• Assignment
Each record should be given back exactly, with none missing.

Items listed in a dataset:
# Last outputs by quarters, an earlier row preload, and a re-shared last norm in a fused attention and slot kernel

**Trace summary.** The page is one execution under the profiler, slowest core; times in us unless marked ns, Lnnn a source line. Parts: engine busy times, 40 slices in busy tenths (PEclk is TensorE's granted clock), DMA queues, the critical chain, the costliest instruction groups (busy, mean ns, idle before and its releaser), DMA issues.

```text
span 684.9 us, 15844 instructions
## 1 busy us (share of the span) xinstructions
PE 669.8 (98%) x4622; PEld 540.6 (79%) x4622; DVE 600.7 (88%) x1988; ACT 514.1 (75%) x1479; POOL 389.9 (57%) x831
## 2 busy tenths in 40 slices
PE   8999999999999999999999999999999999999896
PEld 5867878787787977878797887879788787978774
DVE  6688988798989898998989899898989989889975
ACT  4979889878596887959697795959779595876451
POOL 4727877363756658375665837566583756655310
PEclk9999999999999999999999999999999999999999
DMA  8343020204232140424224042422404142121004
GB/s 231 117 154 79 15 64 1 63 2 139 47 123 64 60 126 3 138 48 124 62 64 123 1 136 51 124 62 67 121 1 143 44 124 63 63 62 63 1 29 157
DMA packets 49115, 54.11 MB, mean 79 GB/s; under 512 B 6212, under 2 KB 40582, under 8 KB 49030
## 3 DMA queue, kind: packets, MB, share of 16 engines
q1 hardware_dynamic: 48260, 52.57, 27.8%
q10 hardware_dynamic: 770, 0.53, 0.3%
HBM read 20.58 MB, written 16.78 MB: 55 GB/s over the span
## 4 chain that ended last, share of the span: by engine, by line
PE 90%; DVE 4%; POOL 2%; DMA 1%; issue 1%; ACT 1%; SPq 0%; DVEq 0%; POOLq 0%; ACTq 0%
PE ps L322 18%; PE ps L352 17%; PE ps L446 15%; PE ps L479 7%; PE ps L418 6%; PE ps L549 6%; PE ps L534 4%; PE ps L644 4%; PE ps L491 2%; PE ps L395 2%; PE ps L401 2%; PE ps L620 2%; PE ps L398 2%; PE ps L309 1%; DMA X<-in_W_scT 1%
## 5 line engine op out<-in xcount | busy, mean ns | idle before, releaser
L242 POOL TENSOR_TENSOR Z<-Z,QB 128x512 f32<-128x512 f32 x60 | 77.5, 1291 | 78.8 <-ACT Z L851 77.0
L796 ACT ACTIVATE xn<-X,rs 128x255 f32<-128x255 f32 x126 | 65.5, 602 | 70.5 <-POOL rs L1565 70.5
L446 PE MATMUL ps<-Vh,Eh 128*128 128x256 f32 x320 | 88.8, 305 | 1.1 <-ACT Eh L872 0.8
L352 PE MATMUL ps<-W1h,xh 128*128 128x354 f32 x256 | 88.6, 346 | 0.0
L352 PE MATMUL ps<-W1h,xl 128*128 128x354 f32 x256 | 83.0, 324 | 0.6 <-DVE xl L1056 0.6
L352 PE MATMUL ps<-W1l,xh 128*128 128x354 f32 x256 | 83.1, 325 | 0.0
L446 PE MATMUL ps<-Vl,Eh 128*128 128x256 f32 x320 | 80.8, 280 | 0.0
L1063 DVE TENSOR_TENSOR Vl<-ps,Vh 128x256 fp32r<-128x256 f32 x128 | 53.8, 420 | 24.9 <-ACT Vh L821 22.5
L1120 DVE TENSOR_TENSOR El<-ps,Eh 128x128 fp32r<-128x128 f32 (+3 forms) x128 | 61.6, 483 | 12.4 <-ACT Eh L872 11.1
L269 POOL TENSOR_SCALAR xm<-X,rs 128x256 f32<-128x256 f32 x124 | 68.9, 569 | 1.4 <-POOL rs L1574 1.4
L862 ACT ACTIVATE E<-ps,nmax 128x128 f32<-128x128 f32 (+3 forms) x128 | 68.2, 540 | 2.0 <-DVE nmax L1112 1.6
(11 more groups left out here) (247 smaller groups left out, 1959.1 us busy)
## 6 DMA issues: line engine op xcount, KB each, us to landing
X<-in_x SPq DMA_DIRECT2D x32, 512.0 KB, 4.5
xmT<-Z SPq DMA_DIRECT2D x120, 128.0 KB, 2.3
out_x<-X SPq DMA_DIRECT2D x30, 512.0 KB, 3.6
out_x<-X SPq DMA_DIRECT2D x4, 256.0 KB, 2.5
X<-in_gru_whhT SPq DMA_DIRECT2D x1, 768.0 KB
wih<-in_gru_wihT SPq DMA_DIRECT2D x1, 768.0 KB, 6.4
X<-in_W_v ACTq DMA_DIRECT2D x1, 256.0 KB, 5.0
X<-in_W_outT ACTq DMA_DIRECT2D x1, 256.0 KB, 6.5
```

• Written solution
# Last outputs by quarters, an earlier row preload, and a re-shared last norm in a fused attention and slot kernel

**Trace summary.** The page is one execution under the profiler, slowest core; times in us unless marked ns, Lnnn a source line. Parts: engine busy times, 40 slices in busy tenths (PEclk is TensorE's granted clock), DMA queues, the critical chain, the costliest instruction groups (busy, mean ns, idle before and its releaser), DMA issues.

```text
span 684.9 us, 15844 instructions
## 1 busy us (share of the span) xinstructions
PE 669.8 (98%) x4622; PEld 540.6 (79%) x4622; DVE 600.7 (88%) x1988; ACT 514.1 (75%) x1479; POOL 389.9 (57%) x831
## 2 busy tenths in 40 slices
PE   8999999999999999999999999999999999999896
PEld 5867878787787977878797887879788787978774
DVE  6688988798989898998989899898989989889975
ACT  4979889878596887959697795959779595876451
POOL 4727877363756658375665837566583756655310
PEclk9999999999999999999999999999999999999999
DMA  8343020204232140424224042422404142121004
GB/s 231 117 154 79 15 64 1 63 2 139 47 123 64 60 126 3 138 48 124 62 64 123 1 136 51 124 62 67 121 1 143 44 124 63 63 62 63 1 29 157
DMA packets 49115, 54.11 MB, mean 79 GB/s; under 512 B 6212, under 2 KB 40582, under 8 KB 49030
## 3 DMA queue, kind: packets, MB, share of 16 engines
q1 hardware_dynamic: 48260, 52.57, 27.8%
q10 hardware_dynamic: 770, 0.53, 0.3%
HBM read 20.58 MB, written 16.78 MB: 55 GB/s over the span
## 4 chain that ended last, share of the span: by engine, by line
PE 90%; DVE 4%; POOL 2%; DMA 1%; issue 1%; ACT 1%; SPq 0%; DVEq 0%; POOLq 0%; ACTq 0%
PE ps L322 18%; PE ps L352 17%; PE ps L446 15%; PE ps L479 7%; PE ps L418 6%; PE ps L549 6%; PE ps L534 4%; PE ps L644 4%; PE ps L491 2%; PE ps L395 2%; PE ps L401 2%; PE ps L620 2%; PE ps L398 2%; PE ps L309 1%; DMA X<-in_W_scT 1%
## 5 line engine op out<-in xcount | busy, mean ns | idle before, releaser
L242 POOL TENSOR_TENSOR Z<-Z,QB 128x512 f32<-128x512 f32 x60 | 77.5, 1291 | 78.8 <-ACT Z L851 77.0
L796 ACT ACTIVATE xn<-X,rs 128x255 f32<-128x255 f32 x126 | 65.5, 602 | 70.5 <-POOL rs L1565 70.5
L446 PE MATMUL ps<-Vh,Eh 128*128 128x256 f32 x320 | 88.8, 305 | 1.1 <-ACT Eh L872 0.8
L352 PE MATMUL ps<-W1h,xh 128*128 128x354 f32 x256 | 88.6, 346 | 0.0
L352 PE MATMUL ps<-W1h,xl 128*128 128x354 f32 x256 | 83.0, 324 | 0.6 <-DVE xl L1056 0.6
L352 PE MATMUL ps<-W1l,xh 128*128 128x354 f32 x256 | 83.1, 325 | 0.0
L446 PE MATMUL ps<-Vl,Eh 128*128 128x256 f32 x320 | 80.8, 280 | 0.0
L1063 DVE TENSOR_TENSOR Vl<-ps,Vh 128x256 fp32r<-128x256 f32 x128 | 53.8, 420 | 24.9 <-ACT Vh L821 22.5
L1120 DVE TENSOR_TENSOR El<-ps,Eh 128x128 fp32r<-128x128 f32 (+3 forms) x128 | 61.6, 483 | 12.4 <-ACT Eh L872 11.1
L269 POOL TENSOR_SCALAR xm<-X,rs 128x256 f32<-128x256 f32 x124 | 68.9, 569 | 1.4 <-POOL rs L1574 1.4
L862 ACT ACTIVATE E<-ps,nmax 128x128 f32<-128x128 f32 (+3 forms) x128 | 68.2, 540 | 2.0 <-DVE nmax L1112 1.6
(11 more groups left out here) (247 smaller groups left out, 1959.1 us busy)
## 6 DMA issues: line engine op xcount, KB each, us to landing
X<-in_x SPq DMA_DIRECT2D x32, 512.0 KB, 4.5
xmT<-Z SPq DMA_DIRECT2D x120, 128.0 KB, 2.3
out_x<-X SPq DMA_DIRECT2D x30, 512.0 KB, 3.6
out_x<-X SPq DMA_DIRECT2D x4, 256.0 KB, 2.5
X<-in_gru_whhT SPq DMA_DIRECT2D x1, 768.0 KB
wih<-in_gru_wihT SPq DMA_DIRECT2D x1, 768.0 KB, 6.4
X<-in_W_v ACTq DMA_DIRECT2D x1, 256.0 KB, 5.0
X<-in_W_outT ACTq DMA_DIRECT2D x1, 256.0 KB, 6.5
```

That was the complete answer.